Moreover, this increase in oil prices has both positive and negative ramifications for Malaysia. On the downside, even though Malaysia is an oil-producing country, much of the oil used for downstream production in Malaysia is not local oil. We produce very high-quality Tapis oil, most of which is exported, while we use lower-quality oil for most of our local uses. Consequently, similar to the price hikes during the Russia-Ukraine conflict, we may see an increase in fuel prices. For instance, on March 10, 2022, fuel prices increased to RM3.75 from RM3.27 on February 24 of the same year, a staggering 0.48 sen increase per litre in a short period.
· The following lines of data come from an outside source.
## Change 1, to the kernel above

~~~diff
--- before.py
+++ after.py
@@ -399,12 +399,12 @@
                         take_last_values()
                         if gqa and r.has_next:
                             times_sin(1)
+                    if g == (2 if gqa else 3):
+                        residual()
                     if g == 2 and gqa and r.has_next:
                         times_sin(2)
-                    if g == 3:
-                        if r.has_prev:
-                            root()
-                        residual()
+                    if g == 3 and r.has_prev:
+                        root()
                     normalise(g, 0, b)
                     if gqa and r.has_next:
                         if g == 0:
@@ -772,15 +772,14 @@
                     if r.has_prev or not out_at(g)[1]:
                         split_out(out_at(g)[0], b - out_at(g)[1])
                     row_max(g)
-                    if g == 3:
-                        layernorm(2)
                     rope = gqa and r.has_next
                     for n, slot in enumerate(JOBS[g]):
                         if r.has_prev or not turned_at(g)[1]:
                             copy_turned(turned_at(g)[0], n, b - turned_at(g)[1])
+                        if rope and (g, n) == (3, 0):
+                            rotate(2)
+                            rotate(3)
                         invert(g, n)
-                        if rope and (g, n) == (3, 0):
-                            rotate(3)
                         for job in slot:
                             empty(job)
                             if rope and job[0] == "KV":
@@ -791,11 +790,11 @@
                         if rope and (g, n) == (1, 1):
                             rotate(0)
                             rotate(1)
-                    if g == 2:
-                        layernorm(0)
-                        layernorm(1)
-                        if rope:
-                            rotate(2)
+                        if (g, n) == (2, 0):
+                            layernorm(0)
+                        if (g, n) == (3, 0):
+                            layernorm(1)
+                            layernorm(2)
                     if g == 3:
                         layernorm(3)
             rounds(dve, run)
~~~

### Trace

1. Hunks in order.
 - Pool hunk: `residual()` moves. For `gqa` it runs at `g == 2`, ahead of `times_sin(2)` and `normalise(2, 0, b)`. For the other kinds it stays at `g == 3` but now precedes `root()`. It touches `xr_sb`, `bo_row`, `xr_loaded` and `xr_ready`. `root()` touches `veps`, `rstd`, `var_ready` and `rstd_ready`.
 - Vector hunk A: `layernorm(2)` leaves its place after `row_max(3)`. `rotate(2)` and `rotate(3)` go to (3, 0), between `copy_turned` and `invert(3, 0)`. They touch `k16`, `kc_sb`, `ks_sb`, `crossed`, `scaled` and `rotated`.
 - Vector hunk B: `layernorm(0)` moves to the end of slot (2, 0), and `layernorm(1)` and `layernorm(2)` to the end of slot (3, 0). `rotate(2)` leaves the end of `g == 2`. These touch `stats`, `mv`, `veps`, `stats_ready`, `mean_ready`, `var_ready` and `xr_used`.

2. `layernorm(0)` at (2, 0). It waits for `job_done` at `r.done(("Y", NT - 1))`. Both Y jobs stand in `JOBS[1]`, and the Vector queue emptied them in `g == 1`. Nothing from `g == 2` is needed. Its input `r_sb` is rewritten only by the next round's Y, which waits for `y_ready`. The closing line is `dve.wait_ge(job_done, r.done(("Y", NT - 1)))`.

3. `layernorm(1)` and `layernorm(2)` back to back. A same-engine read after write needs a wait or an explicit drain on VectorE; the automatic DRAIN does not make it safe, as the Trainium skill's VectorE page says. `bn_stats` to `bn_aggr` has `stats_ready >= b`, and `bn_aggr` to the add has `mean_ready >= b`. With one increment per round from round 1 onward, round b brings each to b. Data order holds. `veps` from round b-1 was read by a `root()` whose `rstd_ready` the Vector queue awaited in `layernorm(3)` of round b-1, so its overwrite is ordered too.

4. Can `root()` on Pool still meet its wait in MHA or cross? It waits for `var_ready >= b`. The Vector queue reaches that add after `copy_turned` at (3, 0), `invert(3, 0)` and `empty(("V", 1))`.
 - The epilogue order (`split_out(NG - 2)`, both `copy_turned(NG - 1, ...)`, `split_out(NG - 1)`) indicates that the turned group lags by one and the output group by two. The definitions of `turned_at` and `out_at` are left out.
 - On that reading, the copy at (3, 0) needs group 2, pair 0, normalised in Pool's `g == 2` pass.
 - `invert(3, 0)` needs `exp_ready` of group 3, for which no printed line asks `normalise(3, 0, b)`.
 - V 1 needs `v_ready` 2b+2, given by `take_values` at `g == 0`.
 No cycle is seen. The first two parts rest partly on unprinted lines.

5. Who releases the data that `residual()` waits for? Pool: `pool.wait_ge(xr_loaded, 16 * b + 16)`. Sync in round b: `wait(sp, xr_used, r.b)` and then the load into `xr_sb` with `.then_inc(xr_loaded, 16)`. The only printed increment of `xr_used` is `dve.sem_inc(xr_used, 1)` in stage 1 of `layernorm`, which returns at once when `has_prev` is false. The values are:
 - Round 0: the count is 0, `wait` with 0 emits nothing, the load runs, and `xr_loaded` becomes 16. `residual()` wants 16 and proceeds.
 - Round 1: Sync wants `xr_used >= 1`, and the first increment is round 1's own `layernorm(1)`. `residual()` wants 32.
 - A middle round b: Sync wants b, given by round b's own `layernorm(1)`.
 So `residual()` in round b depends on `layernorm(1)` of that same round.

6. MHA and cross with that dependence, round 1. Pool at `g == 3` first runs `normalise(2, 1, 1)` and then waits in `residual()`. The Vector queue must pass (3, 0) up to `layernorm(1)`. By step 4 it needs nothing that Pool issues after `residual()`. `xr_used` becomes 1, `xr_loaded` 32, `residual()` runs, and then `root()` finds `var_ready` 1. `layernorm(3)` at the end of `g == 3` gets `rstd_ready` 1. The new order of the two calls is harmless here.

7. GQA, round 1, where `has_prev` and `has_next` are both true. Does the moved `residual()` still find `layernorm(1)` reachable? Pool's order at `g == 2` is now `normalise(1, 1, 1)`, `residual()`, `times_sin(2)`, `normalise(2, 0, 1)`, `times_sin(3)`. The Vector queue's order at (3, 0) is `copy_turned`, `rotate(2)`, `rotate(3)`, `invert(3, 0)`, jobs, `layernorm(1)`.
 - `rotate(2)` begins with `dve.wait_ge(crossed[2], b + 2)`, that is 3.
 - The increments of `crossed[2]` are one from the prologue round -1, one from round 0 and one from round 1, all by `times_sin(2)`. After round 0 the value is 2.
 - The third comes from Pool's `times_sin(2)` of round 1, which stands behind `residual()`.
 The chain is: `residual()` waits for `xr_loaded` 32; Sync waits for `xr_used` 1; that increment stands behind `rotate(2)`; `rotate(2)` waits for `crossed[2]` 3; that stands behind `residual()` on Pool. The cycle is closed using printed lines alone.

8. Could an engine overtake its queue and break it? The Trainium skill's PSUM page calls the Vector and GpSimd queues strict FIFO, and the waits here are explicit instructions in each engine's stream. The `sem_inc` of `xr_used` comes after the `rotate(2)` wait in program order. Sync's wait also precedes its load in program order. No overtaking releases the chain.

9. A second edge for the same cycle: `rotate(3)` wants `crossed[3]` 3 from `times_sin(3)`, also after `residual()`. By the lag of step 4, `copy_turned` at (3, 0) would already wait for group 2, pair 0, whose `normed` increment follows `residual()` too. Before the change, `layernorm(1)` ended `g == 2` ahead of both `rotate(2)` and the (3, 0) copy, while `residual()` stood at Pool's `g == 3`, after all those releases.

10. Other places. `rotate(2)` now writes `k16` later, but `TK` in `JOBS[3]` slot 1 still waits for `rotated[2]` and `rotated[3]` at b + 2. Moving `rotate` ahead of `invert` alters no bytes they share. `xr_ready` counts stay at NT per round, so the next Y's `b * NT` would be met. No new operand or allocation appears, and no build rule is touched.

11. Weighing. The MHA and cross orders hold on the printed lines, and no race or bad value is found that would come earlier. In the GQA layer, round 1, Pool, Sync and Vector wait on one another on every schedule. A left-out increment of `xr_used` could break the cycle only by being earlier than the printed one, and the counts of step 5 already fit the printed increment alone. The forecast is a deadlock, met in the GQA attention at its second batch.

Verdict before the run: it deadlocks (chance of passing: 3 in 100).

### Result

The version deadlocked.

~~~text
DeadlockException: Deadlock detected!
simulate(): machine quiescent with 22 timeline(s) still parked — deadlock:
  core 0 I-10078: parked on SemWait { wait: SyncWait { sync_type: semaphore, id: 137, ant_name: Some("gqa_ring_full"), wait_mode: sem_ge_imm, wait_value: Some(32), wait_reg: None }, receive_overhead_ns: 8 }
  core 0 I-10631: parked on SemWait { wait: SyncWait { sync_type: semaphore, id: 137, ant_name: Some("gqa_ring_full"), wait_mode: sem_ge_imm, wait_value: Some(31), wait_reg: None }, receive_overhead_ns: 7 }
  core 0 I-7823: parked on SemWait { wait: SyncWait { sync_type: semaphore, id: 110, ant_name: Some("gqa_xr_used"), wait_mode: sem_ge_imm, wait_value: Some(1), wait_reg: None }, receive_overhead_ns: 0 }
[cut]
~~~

This impact could have been more severe if there was no price ceiling and if the Malaysian government had not subsidised fuel prices, which is an expensive burden on the government. Rising fuel costs mean increased government spending on subsidies.

On the other hand, there are potential benefits for Malaysian oil and gas companies. An increase in global oil prices can significantly boost revenue due to a shortage of supply. For every one-dollar increase in oil prices, Malaysia can gain RM320 million in revenue. This additional income can help improve the Malaysian balance sheet. The extra funds could be used to support more government projects that benefit Malaysians, such as investments in infrastructure and education. This financial boost could be instrumental for the Madani government as it plans to implement the Madani framework and NIMP, enabling more funds for their projects next year. Additionally, the increased revenue could also help reduce our national debt.

At the end of the day, whether it is more positive or negative depends on the balance between the revenue made from the increased price of oil and the increase in expenses that it may cause the government. – April 16, 2024.

* Yugendran T Kannu Sivakumaran reads the Malaysian Insight.